Submitted by Adeline Nicol on Wed, 02/11/2022 - 14:14
November, 2022
Materials containing rare-earth elements dominate the market for high-performance permanent magnets, and there is much interest in finding alternatives. Among the most promising of these is an iron-nickel phase first reported 60 years ago to form under neutron irradiation. Later, the same phase was found in small amounts within meteorites, and given the mineral name tetrataenite. The formation of tetrataenite in meteorites is attributed to their ultraslow cooling ̶ a few degrees per millennium. Trying diverse and difficult processing routes, the search has been on to find a production route for tetrataenite with a practicable timescale.

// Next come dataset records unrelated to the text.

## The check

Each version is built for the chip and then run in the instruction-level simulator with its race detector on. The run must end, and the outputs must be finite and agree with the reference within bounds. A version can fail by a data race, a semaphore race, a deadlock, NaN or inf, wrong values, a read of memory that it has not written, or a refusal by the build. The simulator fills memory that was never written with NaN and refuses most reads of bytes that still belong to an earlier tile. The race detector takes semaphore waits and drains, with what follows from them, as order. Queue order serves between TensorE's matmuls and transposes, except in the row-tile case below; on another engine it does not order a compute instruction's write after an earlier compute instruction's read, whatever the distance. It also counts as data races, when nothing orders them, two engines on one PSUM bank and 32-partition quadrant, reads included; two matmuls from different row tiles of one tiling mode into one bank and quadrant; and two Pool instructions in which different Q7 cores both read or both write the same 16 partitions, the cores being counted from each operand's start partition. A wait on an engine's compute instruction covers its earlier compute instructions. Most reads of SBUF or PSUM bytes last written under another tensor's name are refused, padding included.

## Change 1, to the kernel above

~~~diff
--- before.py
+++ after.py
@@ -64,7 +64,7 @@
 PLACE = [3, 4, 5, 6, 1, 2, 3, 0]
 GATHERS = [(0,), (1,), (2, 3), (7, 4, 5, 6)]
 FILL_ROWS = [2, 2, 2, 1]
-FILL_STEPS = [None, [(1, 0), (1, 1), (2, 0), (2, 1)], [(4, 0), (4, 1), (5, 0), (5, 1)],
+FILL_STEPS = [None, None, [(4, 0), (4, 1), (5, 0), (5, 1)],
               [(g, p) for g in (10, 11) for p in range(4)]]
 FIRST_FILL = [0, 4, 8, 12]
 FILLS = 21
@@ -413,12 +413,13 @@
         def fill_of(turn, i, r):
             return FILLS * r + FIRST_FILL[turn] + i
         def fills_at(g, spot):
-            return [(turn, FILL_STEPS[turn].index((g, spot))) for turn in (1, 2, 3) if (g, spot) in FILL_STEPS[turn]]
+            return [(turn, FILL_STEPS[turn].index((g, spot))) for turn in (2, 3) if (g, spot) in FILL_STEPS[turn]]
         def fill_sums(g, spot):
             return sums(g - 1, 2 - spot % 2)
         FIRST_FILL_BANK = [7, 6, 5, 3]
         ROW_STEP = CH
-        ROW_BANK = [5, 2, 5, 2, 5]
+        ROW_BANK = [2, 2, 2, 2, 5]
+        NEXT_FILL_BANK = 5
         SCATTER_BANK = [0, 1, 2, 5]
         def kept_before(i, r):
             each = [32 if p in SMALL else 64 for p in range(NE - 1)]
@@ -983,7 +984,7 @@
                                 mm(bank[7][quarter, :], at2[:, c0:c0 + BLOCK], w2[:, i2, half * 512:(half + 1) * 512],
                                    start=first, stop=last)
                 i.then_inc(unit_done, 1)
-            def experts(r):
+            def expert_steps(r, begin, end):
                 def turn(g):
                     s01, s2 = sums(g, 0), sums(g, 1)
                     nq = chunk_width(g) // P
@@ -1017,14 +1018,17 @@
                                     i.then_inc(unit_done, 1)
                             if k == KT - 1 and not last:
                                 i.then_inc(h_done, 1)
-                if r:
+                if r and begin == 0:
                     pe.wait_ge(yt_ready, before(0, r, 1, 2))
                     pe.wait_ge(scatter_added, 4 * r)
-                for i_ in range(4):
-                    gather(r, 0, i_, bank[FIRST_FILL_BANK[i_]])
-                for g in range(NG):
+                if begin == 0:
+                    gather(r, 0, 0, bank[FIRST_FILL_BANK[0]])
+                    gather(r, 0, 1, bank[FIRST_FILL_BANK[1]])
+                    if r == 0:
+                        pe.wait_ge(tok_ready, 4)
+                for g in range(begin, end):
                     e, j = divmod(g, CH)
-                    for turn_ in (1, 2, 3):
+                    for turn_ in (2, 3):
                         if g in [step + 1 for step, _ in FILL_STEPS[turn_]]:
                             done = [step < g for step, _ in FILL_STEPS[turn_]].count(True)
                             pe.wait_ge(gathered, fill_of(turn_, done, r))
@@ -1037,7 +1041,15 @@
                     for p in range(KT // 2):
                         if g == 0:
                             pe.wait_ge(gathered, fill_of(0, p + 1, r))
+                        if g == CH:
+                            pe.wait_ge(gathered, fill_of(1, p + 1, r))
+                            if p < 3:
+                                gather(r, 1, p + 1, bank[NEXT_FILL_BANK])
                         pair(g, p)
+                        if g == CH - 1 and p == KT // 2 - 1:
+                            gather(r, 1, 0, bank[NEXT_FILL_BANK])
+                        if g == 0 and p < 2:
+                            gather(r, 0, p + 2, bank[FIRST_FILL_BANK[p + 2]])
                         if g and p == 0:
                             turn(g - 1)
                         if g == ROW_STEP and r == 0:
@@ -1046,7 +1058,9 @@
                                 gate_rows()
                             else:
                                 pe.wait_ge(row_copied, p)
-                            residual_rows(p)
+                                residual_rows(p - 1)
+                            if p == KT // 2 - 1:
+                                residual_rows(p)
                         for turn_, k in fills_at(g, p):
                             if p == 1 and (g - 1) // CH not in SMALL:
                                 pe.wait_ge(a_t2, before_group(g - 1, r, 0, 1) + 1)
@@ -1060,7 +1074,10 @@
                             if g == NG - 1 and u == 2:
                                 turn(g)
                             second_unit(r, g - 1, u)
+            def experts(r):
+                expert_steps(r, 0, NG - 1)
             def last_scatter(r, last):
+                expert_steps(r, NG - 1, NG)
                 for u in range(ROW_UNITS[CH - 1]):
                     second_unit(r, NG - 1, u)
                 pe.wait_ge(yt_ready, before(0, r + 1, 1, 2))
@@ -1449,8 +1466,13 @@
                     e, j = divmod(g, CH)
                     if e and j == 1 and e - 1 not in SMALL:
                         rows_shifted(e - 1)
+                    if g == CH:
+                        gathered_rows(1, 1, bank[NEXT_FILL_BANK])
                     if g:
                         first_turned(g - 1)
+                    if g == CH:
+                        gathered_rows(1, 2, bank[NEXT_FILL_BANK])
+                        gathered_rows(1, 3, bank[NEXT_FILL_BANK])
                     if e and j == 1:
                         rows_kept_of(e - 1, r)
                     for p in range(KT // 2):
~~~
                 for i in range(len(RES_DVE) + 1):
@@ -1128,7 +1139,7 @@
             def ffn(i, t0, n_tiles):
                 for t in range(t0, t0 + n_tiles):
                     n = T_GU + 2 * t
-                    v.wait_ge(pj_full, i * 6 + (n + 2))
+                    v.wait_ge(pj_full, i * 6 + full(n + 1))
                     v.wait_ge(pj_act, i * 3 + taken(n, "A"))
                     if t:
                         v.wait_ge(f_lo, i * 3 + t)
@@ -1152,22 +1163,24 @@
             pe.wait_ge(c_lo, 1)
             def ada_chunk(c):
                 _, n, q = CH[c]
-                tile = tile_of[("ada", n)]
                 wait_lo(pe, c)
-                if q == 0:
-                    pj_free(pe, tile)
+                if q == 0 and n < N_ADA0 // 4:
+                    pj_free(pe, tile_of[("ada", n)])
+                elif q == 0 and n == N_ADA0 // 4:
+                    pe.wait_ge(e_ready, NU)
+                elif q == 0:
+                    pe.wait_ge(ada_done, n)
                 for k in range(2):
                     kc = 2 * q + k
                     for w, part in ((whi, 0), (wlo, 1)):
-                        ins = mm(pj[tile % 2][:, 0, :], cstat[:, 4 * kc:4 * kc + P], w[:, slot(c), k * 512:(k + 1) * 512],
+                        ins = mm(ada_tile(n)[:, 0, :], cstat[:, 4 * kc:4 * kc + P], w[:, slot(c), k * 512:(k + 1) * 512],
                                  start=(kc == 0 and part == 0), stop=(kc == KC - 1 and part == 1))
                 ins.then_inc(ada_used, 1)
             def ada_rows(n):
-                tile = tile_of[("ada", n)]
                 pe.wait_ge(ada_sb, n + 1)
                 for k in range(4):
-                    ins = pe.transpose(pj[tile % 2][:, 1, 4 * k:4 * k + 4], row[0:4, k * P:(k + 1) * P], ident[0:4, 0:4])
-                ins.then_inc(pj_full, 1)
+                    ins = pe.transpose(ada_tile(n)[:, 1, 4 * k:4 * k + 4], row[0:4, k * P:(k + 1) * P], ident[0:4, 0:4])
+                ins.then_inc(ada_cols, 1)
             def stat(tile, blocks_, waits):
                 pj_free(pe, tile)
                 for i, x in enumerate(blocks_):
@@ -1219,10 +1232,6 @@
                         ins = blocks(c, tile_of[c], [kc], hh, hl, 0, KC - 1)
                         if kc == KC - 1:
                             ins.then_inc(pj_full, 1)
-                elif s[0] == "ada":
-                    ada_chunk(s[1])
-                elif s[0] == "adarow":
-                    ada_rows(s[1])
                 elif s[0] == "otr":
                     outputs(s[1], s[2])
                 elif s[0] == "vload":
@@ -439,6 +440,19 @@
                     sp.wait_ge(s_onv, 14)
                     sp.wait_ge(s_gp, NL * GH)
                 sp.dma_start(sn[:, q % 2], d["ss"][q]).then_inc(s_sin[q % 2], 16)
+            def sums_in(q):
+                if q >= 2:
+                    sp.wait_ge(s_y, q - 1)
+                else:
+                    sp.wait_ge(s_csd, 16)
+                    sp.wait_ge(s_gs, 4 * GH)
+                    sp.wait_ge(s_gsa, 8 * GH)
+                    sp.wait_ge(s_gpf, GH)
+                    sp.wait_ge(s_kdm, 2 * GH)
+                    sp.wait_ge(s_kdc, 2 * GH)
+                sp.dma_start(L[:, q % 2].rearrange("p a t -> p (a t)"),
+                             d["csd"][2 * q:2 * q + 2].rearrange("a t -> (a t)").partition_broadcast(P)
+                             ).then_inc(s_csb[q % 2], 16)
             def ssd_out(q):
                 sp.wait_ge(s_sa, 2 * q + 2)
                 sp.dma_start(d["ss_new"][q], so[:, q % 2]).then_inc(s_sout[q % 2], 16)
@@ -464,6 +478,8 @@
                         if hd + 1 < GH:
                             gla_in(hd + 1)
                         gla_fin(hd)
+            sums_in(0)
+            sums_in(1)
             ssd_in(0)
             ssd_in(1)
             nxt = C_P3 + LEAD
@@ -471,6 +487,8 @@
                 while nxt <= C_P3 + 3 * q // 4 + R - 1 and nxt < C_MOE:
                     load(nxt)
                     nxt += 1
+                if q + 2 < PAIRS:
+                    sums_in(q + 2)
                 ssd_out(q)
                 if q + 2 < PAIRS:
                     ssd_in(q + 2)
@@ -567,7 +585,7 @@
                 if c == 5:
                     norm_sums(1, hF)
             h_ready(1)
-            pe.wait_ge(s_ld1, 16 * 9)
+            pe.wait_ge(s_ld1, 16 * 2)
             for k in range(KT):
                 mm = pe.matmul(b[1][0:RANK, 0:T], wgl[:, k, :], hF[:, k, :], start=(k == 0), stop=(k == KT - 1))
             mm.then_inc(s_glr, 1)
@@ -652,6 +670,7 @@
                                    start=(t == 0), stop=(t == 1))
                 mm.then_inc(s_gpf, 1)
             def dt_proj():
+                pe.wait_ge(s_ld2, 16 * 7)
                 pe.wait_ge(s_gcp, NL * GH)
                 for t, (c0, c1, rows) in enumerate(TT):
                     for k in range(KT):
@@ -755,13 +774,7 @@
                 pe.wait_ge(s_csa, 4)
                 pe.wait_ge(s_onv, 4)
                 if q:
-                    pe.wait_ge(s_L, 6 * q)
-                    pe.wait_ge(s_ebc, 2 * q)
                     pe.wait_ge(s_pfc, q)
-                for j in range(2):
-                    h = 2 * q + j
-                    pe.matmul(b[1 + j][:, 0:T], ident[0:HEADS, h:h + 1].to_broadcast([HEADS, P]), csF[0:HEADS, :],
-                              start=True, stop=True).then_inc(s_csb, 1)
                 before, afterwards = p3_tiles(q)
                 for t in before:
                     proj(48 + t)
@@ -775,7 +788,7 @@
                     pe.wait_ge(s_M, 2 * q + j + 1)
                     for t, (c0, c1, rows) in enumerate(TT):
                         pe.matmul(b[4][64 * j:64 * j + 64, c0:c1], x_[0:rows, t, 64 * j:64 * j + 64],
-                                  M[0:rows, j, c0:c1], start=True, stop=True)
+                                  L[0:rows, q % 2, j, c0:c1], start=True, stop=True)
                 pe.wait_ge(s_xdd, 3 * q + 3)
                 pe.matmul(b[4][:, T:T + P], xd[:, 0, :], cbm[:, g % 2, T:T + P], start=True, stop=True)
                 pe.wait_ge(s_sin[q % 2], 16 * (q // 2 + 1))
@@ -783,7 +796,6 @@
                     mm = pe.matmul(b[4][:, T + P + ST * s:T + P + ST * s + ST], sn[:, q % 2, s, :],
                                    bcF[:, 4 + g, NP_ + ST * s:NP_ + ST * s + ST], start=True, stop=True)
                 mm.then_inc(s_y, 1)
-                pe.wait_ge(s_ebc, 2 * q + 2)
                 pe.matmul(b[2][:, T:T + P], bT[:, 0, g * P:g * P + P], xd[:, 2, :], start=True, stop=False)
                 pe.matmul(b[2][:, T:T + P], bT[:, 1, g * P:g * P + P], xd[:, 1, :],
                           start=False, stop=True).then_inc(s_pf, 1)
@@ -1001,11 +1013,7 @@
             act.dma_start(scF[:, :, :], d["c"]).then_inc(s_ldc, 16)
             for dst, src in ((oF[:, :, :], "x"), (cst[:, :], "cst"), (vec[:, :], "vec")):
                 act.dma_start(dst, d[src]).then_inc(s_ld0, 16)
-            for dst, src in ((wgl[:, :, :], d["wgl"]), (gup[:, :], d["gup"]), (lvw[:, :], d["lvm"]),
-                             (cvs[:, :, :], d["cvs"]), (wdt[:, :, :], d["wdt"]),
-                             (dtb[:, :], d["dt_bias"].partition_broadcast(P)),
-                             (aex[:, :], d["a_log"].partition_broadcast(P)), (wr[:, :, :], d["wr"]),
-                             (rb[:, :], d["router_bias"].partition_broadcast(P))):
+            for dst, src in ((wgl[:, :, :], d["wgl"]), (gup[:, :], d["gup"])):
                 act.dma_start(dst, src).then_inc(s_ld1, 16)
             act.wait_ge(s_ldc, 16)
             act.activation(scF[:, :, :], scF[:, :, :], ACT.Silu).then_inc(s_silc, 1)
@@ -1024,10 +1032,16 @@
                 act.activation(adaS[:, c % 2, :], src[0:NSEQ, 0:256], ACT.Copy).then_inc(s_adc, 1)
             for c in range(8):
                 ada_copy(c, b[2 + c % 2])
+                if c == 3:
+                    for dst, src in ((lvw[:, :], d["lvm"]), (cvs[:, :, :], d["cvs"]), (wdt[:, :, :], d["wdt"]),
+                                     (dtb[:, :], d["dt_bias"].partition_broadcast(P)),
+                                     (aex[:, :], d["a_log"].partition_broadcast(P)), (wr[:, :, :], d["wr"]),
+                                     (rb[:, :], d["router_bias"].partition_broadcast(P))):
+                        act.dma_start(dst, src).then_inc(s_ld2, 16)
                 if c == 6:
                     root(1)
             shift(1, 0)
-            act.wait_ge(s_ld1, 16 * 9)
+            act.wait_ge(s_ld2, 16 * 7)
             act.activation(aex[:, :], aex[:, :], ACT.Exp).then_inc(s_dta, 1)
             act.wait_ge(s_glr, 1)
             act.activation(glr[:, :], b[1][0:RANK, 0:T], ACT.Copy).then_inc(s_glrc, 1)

Collaboration between the Microstructural Kinetics Group, led by Lindsay Greer, and researchers in Leoben, Austria, has led to the demonstration that tetrataenite can be obtained in simple castings, when the composition is appropriately tweaked. This surprising result (successful synthesis without irradiation or waiting for millennia, or any complex processing) offers a possible route to good permanent magnets without rare earths. It also challenges the conventional understanding of tetrataenite formation in meteorites.
Figure: Castings containing large volume fractions of tetrataenite.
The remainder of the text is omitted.